Architects explain how teaching hones their communication skills and keeps them sharp. It can even make their projects more appealing to planners.

30 September 2021

For many emerging practices, teaching provides a modest but valuable regular income stream. But it can be a worthwhile, productive activity in itself; enriching and reinforcing an architect’s practice. What can architects learn from teaching?

It can radically improve an architect’s communication skills, suggests Will Burges, Director of 31/44 Architects. He has found that teaching has helped him significantly in how he presents his practice’s work and explains how design processes are developed.

“Architects are not always the best communicators,” Burges ventures. “They are very good at coming up with ingenious ideas but there is a cultural tendency towards the ‘shock and awe reveal’ in presenting them. This can alienate clients and planning departments.”

The studio he teaches at Kingston School of Art focuses upon, he believes, a quiet and thoughtful architecture, as opposed to the iconic or grand, which aligns with 31/44’s own approach.

Burges points out that a large part of education is the teaching of a process; and that clients like to see and understand processes. There is a direct link to an important business side of practice here.

“It is not just clients; contractors also like to see your decision making process. Architecture should not be treated as a mysterious dark art. In demystifying the process for students, you are improving your own presentation skills. This is a skill that is usefully transferable to planning presentations.”

Teaching provides a valuable parallel space to practise: a place to reflect on one’s own projects and test out ideas collaboratively with students.

Teaching commitments might even be subtly advantageous to planning applications, he believes. Burges suspects that planners warm to a practice that teaches: it substantiates them as thoughtful and interested in research. 31/44 carries out a lot of work in conservation areas and around listed buildings. They have always made time for research, and teaching complements this.

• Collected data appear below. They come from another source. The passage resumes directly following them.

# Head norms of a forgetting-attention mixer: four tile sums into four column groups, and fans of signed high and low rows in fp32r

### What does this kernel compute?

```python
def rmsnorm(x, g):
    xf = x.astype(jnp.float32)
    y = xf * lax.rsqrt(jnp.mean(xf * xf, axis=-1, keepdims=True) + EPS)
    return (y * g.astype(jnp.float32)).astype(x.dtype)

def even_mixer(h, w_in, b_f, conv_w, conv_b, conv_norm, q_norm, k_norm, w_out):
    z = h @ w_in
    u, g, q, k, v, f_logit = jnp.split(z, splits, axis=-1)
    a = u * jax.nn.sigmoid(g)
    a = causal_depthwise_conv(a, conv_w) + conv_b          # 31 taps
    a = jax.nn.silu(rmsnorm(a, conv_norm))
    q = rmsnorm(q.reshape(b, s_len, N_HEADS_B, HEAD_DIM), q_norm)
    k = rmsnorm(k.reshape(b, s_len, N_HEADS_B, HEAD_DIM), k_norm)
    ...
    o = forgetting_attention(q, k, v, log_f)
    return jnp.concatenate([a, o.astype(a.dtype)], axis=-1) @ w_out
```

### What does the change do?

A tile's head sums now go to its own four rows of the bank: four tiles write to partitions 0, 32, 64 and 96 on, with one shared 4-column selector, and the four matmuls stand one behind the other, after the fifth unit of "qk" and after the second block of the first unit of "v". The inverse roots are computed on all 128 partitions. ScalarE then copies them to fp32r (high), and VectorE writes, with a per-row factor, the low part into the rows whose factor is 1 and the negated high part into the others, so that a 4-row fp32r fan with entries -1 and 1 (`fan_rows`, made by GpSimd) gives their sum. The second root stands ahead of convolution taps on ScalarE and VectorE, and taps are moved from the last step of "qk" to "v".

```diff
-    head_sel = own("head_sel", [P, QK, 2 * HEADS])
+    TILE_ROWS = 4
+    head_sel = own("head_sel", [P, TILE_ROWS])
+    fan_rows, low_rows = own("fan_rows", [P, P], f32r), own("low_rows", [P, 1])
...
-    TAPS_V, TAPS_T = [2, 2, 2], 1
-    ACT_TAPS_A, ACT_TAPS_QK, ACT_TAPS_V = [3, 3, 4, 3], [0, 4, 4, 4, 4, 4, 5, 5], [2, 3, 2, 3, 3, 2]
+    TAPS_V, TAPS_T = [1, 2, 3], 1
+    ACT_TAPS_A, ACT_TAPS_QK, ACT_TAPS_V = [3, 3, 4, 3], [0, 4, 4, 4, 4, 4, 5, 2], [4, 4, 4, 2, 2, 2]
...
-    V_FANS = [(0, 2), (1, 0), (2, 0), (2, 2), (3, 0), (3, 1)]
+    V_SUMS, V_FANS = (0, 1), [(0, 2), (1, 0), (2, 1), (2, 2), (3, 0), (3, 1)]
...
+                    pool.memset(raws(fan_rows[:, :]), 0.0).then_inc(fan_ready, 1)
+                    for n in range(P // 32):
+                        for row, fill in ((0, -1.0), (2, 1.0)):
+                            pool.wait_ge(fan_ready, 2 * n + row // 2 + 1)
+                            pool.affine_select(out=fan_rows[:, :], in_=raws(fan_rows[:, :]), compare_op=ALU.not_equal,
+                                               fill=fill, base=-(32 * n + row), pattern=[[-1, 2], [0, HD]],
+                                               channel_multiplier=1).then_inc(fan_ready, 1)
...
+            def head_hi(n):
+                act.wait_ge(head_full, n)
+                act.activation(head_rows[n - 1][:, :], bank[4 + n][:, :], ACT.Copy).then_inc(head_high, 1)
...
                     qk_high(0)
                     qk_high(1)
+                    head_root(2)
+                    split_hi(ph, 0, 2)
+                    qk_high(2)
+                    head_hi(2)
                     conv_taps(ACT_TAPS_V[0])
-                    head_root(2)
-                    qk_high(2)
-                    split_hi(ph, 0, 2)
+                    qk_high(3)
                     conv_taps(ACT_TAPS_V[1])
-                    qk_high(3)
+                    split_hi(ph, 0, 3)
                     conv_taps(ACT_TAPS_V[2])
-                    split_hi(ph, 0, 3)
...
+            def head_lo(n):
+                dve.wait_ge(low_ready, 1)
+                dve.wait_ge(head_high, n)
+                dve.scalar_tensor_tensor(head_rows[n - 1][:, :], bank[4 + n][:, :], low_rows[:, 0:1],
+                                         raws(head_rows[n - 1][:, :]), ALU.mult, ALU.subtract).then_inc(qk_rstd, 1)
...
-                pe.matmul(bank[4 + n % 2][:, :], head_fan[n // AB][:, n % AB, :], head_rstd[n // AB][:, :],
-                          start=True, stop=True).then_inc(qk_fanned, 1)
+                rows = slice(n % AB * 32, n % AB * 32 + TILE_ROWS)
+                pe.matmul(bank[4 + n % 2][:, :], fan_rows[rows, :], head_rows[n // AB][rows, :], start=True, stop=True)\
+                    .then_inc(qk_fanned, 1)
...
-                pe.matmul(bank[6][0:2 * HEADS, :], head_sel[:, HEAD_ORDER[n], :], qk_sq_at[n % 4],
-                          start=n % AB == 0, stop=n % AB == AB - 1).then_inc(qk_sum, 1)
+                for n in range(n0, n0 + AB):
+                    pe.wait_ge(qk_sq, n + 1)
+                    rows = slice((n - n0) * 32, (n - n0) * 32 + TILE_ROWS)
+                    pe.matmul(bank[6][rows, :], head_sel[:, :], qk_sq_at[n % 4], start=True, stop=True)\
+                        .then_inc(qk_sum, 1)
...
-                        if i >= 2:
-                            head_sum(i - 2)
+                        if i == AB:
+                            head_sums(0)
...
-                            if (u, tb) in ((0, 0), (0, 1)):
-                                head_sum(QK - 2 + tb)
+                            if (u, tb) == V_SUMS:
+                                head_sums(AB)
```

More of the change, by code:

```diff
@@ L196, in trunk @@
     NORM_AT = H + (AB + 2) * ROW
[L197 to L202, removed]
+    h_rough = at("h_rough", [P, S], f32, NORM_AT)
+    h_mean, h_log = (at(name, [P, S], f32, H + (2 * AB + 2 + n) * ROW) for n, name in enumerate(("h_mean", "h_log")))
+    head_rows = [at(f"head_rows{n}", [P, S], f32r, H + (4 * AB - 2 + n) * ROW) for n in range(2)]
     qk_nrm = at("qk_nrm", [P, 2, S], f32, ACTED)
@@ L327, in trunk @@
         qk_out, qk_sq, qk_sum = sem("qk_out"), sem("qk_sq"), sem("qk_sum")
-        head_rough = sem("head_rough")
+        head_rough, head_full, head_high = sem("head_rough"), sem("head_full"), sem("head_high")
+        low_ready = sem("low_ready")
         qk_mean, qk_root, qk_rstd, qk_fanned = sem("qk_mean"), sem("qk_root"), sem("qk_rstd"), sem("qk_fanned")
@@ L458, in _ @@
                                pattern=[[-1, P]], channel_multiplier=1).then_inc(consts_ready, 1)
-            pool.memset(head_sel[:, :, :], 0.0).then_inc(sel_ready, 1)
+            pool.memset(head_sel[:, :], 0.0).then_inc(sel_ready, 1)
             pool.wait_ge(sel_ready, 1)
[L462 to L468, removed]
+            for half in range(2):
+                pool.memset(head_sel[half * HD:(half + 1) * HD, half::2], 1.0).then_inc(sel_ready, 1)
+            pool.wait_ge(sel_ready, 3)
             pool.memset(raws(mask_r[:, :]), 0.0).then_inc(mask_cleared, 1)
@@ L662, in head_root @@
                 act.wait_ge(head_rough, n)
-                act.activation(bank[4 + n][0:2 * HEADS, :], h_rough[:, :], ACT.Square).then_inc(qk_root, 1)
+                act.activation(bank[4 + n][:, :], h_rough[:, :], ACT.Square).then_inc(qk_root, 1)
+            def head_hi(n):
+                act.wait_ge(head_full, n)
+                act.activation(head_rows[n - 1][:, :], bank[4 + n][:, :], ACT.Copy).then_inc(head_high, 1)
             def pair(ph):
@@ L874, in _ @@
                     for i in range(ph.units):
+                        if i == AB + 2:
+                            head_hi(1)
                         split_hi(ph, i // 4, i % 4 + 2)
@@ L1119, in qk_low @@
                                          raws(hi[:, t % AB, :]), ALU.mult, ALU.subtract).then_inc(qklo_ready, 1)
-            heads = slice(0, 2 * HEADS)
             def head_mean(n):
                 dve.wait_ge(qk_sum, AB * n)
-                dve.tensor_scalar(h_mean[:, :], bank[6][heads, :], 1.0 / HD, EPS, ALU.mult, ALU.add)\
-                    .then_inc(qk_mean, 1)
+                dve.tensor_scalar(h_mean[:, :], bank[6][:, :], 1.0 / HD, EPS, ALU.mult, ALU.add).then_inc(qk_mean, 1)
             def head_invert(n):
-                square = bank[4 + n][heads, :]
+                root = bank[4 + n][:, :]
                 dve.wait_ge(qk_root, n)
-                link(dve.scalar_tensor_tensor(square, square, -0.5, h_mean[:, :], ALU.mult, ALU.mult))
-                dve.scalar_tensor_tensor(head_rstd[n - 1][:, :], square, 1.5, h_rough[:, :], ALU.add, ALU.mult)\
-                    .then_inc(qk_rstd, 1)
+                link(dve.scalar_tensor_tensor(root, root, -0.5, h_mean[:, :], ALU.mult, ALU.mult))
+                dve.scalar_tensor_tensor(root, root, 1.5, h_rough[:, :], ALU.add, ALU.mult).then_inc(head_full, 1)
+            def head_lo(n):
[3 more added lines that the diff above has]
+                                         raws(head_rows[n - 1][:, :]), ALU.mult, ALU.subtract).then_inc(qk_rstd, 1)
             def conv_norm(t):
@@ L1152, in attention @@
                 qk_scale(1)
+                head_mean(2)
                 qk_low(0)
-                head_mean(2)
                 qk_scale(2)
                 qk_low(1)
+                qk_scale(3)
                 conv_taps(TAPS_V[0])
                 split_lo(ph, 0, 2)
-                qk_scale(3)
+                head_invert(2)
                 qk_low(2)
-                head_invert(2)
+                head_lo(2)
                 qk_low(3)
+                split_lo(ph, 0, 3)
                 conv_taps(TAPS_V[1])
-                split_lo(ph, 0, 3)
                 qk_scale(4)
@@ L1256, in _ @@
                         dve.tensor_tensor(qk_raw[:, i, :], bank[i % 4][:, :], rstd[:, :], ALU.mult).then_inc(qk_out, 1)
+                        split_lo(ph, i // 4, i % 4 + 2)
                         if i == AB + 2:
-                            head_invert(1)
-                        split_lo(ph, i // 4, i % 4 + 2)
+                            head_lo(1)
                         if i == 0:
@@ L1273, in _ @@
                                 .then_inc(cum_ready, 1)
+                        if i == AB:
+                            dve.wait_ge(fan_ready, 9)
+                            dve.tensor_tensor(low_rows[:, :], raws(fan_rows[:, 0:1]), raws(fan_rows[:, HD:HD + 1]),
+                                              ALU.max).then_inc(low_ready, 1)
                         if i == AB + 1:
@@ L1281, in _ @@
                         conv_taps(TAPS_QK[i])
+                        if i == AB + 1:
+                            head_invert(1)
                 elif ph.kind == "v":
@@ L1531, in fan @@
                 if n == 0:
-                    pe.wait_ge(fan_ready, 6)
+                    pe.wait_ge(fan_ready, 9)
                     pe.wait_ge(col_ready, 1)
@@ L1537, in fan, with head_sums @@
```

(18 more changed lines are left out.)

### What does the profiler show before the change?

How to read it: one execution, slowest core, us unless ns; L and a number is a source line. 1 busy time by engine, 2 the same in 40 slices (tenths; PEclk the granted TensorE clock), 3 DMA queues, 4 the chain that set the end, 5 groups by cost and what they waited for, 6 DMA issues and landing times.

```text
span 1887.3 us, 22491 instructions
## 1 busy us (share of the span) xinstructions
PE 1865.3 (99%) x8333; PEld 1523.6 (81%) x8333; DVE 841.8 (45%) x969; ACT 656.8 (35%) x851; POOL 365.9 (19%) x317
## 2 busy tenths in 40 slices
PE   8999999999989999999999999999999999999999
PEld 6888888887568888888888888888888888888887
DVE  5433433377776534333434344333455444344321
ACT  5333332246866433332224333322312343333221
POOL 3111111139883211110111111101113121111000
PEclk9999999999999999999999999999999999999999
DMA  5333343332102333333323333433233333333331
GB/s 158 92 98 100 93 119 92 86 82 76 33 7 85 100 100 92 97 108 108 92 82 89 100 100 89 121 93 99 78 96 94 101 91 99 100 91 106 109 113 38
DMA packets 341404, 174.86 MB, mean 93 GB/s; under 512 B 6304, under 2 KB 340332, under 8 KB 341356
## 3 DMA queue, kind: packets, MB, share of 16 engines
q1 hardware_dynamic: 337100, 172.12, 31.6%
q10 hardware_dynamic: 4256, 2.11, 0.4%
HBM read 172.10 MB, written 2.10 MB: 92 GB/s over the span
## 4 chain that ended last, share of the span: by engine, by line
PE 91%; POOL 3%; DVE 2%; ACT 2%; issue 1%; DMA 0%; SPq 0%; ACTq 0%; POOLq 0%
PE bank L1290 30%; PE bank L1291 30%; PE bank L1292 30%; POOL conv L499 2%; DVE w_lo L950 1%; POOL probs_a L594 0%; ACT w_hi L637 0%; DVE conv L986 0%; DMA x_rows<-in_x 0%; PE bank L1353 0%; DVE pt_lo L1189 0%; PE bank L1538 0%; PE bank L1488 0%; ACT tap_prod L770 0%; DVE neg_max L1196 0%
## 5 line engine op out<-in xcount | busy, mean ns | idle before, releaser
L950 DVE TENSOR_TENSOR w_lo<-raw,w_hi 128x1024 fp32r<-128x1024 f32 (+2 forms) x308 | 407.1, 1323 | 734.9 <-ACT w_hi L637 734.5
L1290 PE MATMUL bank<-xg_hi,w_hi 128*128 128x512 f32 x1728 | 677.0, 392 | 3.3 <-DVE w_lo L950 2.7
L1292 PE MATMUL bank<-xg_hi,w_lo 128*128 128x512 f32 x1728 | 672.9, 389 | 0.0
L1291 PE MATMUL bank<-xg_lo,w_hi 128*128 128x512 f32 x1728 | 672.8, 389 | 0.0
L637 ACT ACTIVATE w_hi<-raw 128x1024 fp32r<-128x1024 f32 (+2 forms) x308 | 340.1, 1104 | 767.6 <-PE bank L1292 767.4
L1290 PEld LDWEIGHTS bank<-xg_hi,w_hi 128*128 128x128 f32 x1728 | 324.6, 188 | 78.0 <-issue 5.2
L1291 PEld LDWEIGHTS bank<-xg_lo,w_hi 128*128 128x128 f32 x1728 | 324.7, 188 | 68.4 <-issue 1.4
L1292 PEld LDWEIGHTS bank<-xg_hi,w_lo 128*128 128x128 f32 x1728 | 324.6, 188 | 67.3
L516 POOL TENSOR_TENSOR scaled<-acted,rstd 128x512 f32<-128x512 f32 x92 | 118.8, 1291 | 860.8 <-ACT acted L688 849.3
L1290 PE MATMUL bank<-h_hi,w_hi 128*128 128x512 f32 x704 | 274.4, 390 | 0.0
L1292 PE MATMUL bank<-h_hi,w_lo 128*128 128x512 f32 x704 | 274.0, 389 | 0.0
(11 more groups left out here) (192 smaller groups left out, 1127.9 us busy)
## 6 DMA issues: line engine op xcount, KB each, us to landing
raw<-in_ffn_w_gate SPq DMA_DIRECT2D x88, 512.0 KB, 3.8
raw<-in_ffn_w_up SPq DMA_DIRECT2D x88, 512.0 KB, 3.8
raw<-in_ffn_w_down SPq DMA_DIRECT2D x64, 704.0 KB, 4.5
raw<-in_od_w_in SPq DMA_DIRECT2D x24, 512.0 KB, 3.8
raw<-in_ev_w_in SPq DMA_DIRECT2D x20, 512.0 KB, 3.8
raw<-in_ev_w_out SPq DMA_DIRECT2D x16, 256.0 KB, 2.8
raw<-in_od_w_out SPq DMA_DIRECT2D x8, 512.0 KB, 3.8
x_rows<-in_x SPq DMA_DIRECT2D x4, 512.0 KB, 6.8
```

Burges began teaching after he was approached by a friend and tutor at Kingston It has, he has found, made a galvanising effect on the way his own practice works.

“Teaching provides a certain amount of pressure to remain interesting,” he explains. “Otherwise, I can imagine as a practice that we would be moving along the same path and not questioning what we are doing.”

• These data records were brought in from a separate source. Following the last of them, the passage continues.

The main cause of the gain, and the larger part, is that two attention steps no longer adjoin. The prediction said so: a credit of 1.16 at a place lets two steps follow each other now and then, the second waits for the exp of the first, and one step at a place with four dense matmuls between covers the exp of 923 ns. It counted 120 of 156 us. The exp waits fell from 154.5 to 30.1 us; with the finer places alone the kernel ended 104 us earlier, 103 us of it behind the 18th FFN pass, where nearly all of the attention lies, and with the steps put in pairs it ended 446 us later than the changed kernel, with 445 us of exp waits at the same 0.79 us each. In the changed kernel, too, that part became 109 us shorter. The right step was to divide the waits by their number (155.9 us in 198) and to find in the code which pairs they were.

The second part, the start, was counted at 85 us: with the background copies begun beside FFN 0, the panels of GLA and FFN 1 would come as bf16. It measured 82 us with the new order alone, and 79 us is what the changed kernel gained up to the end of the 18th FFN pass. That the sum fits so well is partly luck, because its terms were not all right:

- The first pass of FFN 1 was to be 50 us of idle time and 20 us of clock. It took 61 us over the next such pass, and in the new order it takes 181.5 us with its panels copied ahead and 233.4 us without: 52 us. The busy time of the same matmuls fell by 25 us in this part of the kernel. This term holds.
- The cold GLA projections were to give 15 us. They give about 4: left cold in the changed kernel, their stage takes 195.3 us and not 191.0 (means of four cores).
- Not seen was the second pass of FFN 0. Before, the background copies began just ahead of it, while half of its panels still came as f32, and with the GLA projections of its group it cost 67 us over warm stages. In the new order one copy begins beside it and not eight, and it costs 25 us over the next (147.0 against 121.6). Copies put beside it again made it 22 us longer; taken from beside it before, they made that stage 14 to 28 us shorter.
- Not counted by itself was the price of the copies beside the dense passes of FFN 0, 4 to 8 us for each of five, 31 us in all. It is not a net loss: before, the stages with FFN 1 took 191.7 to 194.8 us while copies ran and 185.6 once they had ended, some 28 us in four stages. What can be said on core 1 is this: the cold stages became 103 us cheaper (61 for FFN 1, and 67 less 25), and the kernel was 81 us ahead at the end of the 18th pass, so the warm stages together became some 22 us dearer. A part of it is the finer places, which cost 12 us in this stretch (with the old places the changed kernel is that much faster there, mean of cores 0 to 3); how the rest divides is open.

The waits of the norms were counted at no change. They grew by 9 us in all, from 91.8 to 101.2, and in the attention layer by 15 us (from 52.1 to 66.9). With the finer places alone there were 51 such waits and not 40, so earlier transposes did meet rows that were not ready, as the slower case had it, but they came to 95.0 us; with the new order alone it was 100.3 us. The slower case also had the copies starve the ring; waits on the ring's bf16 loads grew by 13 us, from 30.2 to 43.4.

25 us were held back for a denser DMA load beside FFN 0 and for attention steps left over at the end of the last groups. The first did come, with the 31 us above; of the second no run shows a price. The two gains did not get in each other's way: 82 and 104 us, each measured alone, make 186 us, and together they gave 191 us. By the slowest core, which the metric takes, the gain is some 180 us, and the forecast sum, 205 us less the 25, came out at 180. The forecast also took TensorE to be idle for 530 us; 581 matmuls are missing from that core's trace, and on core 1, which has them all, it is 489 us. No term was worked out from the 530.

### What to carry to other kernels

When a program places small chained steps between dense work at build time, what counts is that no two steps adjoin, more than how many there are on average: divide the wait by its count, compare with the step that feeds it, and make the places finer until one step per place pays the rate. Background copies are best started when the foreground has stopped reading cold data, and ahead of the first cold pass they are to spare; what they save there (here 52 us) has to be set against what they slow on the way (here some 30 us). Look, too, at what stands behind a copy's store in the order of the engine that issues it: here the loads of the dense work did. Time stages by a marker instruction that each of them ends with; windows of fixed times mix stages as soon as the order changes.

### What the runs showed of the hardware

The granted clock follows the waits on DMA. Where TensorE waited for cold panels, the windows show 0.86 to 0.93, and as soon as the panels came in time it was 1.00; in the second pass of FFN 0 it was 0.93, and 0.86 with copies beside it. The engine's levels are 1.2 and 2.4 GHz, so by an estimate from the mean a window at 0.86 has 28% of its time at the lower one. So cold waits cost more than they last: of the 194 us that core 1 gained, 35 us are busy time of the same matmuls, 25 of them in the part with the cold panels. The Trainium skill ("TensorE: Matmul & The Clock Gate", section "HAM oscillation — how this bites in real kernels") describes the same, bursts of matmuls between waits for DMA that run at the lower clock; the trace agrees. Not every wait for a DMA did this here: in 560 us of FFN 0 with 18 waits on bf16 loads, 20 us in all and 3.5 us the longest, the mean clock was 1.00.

There is a certain responsibility to maintain a consistency between what he teaches and what he designs. Naturally, his students pay attention to his practice’s output, which has often included carefully considered contemporary infill and densification projects.

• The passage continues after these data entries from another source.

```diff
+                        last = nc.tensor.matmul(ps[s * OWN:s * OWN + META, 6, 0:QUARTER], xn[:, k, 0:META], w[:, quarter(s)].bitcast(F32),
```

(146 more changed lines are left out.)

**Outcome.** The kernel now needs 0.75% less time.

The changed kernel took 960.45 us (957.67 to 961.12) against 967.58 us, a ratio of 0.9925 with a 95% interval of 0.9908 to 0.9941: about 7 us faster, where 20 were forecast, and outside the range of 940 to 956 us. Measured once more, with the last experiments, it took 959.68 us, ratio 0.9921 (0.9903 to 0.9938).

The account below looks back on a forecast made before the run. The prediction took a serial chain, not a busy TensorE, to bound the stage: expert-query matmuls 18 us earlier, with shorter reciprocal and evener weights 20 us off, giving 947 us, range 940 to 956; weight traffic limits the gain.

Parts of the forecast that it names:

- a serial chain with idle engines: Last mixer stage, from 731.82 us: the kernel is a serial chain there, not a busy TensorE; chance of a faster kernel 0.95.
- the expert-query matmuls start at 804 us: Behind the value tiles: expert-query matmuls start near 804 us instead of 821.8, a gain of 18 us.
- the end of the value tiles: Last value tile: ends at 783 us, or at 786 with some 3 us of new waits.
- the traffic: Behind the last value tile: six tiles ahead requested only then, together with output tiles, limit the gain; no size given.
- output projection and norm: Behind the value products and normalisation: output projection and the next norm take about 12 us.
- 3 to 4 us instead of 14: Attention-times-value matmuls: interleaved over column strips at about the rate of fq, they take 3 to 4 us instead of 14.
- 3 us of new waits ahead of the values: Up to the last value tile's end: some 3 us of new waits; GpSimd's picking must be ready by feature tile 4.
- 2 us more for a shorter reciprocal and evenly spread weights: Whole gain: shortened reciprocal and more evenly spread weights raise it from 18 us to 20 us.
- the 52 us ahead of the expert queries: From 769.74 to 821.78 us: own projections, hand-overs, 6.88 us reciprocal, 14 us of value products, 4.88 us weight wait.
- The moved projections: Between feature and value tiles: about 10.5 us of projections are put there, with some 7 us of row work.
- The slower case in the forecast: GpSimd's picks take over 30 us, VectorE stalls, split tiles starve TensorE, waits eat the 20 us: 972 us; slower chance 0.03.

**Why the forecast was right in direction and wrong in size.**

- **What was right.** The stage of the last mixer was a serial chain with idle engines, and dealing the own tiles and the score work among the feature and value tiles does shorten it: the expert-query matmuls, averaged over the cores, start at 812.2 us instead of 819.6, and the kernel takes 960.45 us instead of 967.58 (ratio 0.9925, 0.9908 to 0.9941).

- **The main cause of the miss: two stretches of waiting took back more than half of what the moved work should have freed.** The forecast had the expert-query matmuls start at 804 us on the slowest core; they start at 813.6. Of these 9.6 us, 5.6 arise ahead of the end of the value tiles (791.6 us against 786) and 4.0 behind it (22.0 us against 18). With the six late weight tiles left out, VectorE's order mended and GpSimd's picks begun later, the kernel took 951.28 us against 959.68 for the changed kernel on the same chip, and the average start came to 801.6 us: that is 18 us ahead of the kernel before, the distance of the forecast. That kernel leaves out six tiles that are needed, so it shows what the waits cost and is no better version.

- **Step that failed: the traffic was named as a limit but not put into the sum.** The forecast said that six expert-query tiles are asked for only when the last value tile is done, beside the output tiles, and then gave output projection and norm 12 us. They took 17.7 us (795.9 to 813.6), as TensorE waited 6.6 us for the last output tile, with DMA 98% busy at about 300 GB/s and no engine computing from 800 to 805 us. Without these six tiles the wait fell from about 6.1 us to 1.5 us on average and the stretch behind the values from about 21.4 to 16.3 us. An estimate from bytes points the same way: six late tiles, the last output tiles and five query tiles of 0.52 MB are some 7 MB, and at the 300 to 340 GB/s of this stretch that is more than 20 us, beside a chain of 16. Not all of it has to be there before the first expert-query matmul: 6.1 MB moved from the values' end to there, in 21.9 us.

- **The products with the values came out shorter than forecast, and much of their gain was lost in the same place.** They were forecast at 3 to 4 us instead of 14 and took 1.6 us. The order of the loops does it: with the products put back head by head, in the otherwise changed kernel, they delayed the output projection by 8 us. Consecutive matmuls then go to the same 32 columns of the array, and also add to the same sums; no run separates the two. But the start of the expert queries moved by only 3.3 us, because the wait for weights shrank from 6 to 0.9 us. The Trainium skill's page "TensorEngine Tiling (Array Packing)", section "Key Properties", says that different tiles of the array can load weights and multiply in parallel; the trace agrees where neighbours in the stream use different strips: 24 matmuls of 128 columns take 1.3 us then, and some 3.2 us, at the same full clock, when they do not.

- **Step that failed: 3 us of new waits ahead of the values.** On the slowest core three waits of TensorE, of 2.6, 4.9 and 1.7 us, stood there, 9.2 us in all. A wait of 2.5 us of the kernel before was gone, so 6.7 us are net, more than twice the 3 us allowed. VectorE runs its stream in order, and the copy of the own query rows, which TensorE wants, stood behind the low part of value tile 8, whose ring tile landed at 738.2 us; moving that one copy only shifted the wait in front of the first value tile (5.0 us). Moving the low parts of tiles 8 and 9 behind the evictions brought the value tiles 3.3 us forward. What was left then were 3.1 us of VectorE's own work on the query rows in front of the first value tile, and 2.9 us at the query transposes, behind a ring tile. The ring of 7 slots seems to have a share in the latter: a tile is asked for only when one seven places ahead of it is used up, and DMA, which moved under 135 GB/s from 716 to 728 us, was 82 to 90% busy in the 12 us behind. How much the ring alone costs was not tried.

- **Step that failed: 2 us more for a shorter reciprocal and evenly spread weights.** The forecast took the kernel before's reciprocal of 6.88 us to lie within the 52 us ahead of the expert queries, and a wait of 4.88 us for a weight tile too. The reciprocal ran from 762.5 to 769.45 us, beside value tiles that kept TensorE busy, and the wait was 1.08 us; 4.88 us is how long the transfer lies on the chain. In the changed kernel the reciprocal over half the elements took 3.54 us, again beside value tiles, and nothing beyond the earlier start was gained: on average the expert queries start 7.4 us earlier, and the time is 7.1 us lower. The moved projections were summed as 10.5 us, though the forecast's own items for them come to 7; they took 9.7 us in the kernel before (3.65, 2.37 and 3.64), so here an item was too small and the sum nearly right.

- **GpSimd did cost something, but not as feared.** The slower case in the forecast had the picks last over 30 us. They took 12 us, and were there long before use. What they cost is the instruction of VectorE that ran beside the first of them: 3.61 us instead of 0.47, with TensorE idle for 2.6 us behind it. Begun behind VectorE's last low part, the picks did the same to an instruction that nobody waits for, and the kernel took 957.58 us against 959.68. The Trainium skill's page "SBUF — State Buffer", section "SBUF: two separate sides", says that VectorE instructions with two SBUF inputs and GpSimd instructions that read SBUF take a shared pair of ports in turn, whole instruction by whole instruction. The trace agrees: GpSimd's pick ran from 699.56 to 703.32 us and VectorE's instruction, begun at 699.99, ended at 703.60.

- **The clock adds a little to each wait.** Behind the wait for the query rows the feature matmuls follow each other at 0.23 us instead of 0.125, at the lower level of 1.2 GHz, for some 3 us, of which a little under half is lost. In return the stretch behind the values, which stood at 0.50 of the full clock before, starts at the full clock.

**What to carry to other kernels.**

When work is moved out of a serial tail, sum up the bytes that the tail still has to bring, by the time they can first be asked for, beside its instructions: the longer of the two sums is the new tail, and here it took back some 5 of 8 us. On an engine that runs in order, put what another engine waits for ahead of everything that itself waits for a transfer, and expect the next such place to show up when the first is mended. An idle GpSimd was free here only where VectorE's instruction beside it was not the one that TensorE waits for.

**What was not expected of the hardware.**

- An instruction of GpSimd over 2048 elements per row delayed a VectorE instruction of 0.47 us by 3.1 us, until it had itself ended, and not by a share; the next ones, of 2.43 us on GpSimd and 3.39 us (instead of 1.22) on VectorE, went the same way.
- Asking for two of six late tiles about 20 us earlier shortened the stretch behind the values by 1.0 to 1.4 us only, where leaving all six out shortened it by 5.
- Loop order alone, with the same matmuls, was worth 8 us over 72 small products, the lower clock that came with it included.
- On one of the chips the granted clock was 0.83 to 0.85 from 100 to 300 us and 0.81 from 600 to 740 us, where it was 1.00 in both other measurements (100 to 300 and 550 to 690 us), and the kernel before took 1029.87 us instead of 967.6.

“It made me appreciate that we need to do work that is contributing to the culture, to substantiate the position that we teach. There is an extent to which teaching keeps me alert to wider cultural conversations.”

BlueSky Barn, designed by 31/44 Architects is a new home within an existing metal agricultural shed in rural Norfolk © 31/44 Architects.

Burges’ teaching aligns with the challenges his own practice is addressing, such as the drive to reuse rather than demolish and build anew. His practice is increasingly designing timber frames into its projects to reduce their embodied carbon. Design studio teaching is part of this journey: his students become a kind of “research army,” in his words, in which ideas can be proposed and challenged.

“It does open your mind to the different ways in which you can work with different people: it’s extremely potent."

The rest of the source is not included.